First Nations Health, a continuation of our Introduction to Aboriginal Peoples in Canada course in semester 2. This time, we delved into the world of health determination, chronic disease such as diabetes, and the stigma that surrounds mental illness in small, remote communities. I think it need not be said that failures of generations past has led to poor living conditions and negative health outcomes on Aboriginal communities.
First, we explored the concepts of cultural competency and sensitivity in the health care context. With over 1 million Canadians identifying themselves as coming from First Nations decent, and over half of the population living in urban centres, the likeliness of working with Aboriginal clients is quite high. On top of that, Canada being a multicultural country means the concept of culturally appropriate and sensitive care is more important than in some other countries. This goes beyond simply acknowledging other cultures, but also that other cultures display different symptomology for the same conditions.
Next, we understood the determinants of health. Aboriginal communities are among the poorest, and isolated in Canada. With a heavy stigma on mental illness and even chronic diseases like diabetes mellitus, not having close access to health care services makes encouraging treatment that much more difficult. Often, a health clinic can be in the middle of the town where the most activity takes place, for us as nurses, we must understand that getting someone in the door to work with us also means educating the community about chronic and mental illness.
We also discussed women’s and children’s health. First Nations communities record some of the highest rates of domestic violence in the country. This is not true for each community but is a broad problem that has historically been a challenge to overcome. With median incomes below $30,000 a year and unemployment rates as high as 50%; this becomes coupled with intergenerational abuse and continuing fallout from the Residential Schooling system. While many of us would be appalled at men for the actions they commit, many of those same men are appalled themselves and compelled to change when faced with their actions. We explored the various programs available to families, for both victims and perpetrators of domestic abuse. We heard from both survivors and the men who had made them fear for their lives, and the change that was possible when the community came in to support those in need.

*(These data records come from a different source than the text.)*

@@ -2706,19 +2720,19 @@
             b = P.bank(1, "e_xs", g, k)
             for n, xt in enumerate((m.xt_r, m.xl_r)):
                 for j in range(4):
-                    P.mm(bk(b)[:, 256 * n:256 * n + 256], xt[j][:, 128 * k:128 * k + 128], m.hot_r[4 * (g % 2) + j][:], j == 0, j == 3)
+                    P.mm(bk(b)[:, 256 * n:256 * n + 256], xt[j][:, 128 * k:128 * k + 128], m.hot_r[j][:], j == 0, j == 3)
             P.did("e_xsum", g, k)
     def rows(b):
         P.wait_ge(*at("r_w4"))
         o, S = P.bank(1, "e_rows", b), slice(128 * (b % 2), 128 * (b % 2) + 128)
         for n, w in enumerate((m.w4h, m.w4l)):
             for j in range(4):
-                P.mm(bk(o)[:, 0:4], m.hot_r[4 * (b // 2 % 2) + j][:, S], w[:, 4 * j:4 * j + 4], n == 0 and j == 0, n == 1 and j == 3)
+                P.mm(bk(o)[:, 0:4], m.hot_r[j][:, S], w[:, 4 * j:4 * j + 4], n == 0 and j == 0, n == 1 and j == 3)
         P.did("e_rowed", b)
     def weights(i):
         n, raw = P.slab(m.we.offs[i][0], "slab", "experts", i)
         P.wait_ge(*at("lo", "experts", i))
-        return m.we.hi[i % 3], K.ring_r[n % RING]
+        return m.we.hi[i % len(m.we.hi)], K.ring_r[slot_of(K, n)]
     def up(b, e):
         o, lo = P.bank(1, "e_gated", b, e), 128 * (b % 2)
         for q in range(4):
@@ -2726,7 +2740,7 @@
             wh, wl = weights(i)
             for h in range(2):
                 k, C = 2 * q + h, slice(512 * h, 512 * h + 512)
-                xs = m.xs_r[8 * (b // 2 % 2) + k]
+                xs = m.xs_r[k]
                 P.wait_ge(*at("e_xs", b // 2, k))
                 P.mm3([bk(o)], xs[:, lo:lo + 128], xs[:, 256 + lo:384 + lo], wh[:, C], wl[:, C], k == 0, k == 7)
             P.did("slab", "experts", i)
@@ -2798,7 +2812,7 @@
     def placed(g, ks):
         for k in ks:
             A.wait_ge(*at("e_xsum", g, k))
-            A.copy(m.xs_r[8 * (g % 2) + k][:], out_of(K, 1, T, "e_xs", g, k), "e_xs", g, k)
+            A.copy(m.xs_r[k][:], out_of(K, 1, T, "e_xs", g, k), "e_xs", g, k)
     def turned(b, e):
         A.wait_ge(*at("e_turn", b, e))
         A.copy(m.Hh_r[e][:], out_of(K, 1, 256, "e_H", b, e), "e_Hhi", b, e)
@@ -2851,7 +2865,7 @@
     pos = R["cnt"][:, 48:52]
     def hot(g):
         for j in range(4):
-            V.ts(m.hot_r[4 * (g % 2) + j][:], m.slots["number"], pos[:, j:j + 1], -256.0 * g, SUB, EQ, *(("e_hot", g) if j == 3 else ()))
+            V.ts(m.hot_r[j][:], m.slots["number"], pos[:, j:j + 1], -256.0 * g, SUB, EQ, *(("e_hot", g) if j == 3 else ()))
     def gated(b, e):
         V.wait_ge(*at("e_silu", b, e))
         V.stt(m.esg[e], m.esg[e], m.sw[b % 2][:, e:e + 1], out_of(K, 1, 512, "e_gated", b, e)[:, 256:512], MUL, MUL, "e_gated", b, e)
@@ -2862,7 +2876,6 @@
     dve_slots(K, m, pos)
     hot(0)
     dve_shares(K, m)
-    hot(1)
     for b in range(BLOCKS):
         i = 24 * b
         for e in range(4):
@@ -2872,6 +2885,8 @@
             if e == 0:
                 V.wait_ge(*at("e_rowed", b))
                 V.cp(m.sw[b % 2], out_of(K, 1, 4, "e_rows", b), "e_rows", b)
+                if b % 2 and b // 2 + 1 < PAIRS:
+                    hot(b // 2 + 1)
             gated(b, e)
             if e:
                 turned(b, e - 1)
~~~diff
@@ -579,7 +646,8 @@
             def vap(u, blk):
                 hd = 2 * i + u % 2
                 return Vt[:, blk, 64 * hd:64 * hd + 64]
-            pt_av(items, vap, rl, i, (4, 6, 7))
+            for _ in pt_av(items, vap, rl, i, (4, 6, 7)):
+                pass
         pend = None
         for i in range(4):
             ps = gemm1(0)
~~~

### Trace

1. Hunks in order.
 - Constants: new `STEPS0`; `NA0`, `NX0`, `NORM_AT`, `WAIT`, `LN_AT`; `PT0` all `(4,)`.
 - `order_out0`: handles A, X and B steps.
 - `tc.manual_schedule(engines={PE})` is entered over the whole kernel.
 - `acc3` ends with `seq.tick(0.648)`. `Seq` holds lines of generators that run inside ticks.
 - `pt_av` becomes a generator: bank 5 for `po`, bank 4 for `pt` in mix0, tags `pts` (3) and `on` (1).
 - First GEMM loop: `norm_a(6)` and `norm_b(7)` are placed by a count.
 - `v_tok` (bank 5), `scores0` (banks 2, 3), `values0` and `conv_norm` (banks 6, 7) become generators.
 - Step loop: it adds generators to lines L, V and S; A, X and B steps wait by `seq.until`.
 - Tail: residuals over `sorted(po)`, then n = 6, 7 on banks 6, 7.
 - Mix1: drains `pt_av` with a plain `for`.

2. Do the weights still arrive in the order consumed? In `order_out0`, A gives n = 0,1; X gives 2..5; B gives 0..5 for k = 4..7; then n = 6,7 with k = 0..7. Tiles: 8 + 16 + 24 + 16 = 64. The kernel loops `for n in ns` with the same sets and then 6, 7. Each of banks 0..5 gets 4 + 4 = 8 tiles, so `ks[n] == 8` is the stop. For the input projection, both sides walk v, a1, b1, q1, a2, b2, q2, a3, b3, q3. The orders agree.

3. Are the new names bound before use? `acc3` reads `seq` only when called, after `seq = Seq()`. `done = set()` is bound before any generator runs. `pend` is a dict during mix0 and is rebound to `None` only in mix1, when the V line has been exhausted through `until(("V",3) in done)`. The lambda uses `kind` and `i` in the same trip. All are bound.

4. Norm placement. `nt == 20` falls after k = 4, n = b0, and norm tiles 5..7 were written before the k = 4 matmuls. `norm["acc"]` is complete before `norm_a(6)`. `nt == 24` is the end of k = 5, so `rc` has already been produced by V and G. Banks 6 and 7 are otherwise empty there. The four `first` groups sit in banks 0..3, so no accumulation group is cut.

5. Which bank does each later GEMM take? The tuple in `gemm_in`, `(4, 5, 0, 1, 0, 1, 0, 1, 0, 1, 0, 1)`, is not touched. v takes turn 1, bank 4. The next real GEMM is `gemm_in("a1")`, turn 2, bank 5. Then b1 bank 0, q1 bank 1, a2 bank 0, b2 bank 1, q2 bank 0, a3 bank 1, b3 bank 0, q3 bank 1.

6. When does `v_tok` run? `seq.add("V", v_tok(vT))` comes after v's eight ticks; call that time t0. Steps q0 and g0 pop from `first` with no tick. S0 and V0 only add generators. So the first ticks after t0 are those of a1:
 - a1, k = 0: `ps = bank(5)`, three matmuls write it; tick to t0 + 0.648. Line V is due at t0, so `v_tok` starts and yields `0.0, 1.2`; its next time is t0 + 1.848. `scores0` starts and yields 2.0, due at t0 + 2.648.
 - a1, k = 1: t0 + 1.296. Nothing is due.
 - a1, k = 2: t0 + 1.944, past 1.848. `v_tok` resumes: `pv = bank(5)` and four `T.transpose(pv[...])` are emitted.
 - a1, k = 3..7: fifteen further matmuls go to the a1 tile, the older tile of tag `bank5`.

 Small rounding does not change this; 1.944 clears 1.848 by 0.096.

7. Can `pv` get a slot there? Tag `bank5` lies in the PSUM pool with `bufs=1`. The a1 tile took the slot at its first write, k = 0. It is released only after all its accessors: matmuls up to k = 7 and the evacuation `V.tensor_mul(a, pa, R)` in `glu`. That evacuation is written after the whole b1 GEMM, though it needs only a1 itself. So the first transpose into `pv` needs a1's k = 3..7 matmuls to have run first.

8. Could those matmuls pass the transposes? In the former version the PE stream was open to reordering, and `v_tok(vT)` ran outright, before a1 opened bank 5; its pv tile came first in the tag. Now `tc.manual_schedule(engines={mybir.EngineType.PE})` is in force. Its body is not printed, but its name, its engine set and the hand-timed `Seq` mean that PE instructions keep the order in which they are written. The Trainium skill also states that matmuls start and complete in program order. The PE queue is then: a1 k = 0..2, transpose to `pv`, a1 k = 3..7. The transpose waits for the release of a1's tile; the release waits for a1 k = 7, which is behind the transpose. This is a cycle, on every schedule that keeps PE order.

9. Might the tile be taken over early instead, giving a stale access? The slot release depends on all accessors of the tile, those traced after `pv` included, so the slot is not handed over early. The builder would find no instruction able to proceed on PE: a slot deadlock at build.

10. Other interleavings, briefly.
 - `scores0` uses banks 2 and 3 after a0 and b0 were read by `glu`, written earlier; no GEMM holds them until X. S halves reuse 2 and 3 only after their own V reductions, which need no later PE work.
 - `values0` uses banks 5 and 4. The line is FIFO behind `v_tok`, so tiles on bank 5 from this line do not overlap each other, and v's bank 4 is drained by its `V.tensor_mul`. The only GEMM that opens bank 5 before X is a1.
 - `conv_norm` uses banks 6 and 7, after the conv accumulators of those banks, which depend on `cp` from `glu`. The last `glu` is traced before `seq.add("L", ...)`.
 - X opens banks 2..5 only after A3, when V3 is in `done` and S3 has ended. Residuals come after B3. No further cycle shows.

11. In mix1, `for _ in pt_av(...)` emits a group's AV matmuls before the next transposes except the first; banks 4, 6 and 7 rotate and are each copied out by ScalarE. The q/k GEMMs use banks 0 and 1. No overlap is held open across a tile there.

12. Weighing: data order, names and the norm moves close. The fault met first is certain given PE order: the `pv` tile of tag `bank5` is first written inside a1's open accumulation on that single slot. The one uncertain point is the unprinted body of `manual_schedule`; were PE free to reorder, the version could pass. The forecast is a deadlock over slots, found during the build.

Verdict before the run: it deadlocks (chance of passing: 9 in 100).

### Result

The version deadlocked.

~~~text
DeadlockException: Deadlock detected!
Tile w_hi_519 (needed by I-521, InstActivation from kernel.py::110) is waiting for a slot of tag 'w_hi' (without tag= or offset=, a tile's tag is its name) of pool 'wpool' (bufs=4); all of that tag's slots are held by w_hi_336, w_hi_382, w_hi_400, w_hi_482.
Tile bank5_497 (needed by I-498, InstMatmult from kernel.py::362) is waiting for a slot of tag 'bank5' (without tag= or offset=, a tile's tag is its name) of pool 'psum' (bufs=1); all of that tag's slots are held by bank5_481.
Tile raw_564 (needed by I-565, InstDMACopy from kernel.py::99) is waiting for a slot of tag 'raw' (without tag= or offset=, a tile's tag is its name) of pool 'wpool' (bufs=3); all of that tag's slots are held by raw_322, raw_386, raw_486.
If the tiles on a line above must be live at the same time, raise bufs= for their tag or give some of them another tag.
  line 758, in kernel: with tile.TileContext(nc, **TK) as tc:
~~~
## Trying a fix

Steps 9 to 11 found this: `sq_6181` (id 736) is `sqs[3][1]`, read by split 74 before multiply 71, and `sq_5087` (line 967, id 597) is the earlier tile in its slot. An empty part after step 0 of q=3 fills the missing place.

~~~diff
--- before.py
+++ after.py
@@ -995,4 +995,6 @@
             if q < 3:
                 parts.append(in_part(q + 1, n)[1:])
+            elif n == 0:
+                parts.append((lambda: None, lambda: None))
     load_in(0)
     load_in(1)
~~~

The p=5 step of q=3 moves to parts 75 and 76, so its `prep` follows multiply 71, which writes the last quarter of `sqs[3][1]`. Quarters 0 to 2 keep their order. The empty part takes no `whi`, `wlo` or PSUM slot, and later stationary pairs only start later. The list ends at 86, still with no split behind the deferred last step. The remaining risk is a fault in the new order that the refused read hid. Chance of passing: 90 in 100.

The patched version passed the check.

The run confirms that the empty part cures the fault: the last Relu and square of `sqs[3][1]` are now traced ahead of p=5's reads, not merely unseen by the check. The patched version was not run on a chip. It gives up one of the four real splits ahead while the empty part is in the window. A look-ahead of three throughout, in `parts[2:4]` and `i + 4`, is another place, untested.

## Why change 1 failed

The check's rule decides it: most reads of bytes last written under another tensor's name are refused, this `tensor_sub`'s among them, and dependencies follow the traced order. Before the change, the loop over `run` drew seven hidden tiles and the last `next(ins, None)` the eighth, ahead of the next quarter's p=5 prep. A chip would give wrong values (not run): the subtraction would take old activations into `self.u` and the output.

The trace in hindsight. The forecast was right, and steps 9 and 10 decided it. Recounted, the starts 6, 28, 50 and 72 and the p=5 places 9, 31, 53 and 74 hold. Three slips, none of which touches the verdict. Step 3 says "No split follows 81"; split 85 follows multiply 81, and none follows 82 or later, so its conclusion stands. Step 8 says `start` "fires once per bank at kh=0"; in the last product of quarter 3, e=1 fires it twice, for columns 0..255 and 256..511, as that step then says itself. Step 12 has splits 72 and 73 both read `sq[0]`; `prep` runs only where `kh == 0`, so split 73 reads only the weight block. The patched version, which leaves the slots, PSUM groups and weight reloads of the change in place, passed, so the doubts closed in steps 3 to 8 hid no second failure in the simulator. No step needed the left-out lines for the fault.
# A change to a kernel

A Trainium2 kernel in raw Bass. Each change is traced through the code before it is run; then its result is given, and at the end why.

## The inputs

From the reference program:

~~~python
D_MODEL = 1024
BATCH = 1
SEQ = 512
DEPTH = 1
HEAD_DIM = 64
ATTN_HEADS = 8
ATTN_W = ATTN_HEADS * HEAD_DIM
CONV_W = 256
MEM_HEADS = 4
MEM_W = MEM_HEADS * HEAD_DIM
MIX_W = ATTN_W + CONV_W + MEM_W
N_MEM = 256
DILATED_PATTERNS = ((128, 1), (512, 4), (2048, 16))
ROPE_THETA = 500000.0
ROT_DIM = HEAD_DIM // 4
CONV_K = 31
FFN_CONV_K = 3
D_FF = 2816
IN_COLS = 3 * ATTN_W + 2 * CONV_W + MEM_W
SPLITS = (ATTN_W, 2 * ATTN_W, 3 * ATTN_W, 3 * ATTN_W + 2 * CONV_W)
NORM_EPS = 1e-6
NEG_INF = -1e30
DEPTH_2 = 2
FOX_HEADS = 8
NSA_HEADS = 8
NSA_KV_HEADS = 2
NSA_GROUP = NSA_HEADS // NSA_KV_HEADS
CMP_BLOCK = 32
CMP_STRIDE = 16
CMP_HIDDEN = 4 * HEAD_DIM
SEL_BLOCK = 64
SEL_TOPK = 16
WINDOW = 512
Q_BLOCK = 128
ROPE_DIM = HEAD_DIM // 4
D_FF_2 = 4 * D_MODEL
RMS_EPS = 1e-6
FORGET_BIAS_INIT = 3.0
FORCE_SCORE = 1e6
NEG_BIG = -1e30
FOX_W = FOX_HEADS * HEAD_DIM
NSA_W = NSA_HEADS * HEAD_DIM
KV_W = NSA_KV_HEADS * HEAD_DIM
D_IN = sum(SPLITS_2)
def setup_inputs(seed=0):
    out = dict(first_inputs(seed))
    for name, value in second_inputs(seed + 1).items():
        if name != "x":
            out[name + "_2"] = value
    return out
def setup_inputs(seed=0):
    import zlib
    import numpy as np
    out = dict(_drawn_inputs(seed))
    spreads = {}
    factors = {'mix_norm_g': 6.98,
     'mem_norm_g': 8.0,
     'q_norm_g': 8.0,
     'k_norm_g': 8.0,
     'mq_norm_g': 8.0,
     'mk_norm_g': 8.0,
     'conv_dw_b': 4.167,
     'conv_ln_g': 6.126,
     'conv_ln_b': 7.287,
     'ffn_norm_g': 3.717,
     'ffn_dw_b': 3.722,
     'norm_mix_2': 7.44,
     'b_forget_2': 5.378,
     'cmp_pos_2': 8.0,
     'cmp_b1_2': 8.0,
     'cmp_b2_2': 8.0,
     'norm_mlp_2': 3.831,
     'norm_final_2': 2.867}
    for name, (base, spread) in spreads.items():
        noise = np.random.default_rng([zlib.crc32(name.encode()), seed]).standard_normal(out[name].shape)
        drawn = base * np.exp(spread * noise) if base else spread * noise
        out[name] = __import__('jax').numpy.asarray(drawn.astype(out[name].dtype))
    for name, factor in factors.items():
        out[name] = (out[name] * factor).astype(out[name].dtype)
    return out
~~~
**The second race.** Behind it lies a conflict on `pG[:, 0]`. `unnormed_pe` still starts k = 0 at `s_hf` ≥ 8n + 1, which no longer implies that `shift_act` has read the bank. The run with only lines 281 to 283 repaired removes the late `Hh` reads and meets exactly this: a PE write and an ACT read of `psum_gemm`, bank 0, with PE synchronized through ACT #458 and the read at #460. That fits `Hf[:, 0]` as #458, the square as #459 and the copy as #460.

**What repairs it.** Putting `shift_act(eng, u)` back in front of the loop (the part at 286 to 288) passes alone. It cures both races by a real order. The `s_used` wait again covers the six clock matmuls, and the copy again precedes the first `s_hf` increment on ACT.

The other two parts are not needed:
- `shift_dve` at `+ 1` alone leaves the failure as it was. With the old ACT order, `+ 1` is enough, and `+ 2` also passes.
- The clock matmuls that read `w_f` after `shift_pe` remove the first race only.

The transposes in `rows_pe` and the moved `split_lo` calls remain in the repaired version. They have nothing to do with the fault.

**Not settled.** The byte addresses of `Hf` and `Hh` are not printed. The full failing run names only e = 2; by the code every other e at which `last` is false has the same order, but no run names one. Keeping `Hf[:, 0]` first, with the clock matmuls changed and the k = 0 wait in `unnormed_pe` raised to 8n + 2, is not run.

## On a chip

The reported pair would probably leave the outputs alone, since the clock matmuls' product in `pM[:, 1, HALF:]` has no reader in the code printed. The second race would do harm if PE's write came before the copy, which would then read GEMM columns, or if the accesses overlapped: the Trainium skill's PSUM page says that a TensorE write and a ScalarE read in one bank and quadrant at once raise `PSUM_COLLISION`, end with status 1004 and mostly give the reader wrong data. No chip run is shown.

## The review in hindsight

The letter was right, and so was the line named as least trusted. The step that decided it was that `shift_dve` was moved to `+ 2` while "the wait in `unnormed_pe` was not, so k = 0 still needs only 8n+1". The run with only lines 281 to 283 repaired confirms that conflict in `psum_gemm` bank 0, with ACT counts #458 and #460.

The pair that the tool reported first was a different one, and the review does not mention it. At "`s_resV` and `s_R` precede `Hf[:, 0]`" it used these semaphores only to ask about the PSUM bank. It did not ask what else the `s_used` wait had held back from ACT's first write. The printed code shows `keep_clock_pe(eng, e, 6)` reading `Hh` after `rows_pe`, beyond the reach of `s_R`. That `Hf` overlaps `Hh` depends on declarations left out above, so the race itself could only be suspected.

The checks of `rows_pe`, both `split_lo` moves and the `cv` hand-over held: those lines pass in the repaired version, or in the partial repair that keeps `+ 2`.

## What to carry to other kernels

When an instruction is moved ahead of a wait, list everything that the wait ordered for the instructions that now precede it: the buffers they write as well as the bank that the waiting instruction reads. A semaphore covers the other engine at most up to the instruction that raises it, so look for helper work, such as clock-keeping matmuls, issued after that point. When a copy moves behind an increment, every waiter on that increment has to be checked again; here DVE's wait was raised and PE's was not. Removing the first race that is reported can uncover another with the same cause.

Finally, we examined a new theory for delivering Aboriginal health care here in Canada, and the concept of hybridization. In British Columbia, the delivery of health care for Aboriginal communities was turned over to a new formed health authority, the First Nations Health Authority. We explored the ground breaking and innovative plans and how they were becoming concrete ideas in communities across British Columbia. Many countries like the United States and Australia are monitoring the progress and outcomes of this project to possibly implement themselves. One of the most important aspects and the integration of traditional knowledge and healing, and working in a true partnership to deliver programs to the community. We have spent far too many decades trying to force health policy on Aboriginal leaders, instead of including them in the solution. I am hopeful that this will bring about real change for our future generations.
Being a distance program with students from around the province, and with a significant Aboriginal population here in Metro Vancouver, this course really helped bridge knowledge that we would not have gained on the job. This also allowed me to explore my interest in considering rural nursing opportunities and was a good chance to learn from a different perspective.